Oh How I Love Flying, the Gift of Feeling Free

           Flying Free

The wind was blowing with a gust, as I unloaded my art supplies and canvas from the trunk.  It was difficult to hold onto the canvas as the wind swirled around me like it would lift me in flight. Overhead I hear the sound of a jet airplane.  I look up and seeing the plane climb higher and higher, the blowing wind and the sounds of the jet engines jog my memories.  I am thinking about how much I miss flying and airplanes.

So many places, so many people, so many experiences racing in my mind at the speed of a jet.

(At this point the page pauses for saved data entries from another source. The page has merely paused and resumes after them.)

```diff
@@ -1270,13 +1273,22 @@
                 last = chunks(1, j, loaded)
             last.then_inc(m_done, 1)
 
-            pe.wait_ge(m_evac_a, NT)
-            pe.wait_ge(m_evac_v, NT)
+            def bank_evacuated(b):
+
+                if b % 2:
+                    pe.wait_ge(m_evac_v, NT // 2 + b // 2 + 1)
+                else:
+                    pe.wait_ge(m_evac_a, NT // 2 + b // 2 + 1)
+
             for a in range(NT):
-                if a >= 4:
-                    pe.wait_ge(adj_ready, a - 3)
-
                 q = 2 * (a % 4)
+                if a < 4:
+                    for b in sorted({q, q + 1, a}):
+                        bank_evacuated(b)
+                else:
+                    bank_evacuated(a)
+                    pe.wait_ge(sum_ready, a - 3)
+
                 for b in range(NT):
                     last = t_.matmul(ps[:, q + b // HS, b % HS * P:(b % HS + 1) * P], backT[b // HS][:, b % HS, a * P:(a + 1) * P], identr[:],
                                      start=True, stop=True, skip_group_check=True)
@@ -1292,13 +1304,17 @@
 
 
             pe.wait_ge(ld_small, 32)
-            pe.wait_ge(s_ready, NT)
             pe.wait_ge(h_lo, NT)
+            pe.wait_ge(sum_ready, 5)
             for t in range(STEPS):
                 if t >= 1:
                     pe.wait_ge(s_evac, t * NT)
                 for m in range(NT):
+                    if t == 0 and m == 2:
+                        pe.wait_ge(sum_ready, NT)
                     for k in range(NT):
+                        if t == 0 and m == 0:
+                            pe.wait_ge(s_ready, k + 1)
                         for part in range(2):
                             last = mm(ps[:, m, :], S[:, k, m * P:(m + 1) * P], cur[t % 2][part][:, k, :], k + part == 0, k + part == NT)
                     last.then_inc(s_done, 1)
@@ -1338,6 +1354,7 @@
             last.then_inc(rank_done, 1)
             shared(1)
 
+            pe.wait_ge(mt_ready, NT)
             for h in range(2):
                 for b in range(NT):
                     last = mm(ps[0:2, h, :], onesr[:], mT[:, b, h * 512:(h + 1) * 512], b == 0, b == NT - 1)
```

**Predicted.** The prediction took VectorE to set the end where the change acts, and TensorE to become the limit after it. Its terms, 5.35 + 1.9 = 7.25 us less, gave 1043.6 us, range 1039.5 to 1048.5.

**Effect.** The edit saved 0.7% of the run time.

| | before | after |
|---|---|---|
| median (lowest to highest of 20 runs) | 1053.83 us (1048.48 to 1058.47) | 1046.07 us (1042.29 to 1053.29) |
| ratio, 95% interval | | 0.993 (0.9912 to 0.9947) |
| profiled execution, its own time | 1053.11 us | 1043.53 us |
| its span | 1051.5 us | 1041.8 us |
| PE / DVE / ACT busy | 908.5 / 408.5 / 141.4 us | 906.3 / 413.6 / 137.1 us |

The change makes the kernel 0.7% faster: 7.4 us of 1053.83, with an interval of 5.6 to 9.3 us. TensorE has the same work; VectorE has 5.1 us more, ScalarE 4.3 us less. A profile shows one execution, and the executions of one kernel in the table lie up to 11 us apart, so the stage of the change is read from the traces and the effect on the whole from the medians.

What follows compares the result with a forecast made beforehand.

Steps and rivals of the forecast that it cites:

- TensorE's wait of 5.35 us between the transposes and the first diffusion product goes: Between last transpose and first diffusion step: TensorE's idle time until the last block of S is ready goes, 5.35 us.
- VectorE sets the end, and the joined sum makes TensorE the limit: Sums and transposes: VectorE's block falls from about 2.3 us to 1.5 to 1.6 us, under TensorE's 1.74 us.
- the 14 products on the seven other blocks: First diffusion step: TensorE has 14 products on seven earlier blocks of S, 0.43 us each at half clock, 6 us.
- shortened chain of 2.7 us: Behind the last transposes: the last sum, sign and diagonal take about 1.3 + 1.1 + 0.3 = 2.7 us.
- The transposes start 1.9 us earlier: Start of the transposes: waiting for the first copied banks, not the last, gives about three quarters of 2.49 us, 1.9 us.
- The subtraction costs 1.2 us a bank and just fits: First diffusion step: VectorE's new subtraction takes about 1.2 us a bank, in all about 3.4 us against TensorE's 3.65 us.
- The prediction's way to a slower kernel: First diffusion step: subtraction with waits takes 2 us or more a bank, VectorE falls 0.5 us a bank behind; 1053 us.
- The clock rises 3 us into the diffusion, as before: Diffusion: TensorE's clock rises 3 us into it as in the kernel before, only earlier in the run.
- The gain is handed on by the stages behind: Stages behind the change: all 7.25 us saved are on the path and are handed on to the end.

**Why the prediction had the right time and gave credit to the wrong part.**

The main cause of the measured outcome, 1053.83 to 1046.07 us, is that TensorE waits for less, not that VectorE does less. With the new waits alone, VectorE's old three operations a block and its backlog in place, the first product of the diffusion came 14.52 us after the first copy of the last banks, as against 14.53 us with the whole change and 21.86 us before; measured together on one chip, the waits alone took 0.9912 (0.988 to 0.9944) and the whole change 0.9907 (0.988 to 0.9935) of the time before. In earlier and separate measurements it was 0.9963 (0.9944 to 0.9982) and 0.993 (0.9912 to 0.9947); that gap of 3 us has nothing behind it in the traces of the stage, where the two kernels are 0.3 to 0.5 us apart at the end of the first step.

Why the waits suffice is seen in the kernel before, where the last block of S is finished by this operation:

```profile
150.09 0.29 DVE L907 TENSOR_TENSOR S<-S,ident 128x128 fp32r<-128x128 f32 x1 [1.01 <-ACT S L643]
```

As I enter the studio, this one memory penetrated my thoughts:  In 1970 I began to wear a POW bracelet made of stainless steel, engraved with the rank, name and loss date of an American serviceman captured during the Vietnam War. Praying daily for his return and  hoping that I would be able to give it to him or his family when he returned. (I will not reveal his name to protect his privacy.)

It was an ordinary day in April 1973, on a non-eventful flight standing at the airplane door greeting and welcoming  passengers on board.  The agent had informed me that we would be taking home one of our servicemen who had been a prisoner in Vietnam.  He and his wife would be boarding last.  The image of this man was difficult to process as he walked slowly onto the plane.  He was so thin and frail and I found myself wiping away tears.

During flight I approached him; trying not to draw attention as this was his wish.  I thanked him for his service. I shared about wearing a POW bracelet and the back story about how the bracelet program began.  I showed him my bracelet and said,” I hope one day to give it to him or send it to his family.”

He spoke so softly that I could barely understand…..this is what he said “You can give it to me that is my name on your bracelet”.  Tears of joy flowing from our eyes….  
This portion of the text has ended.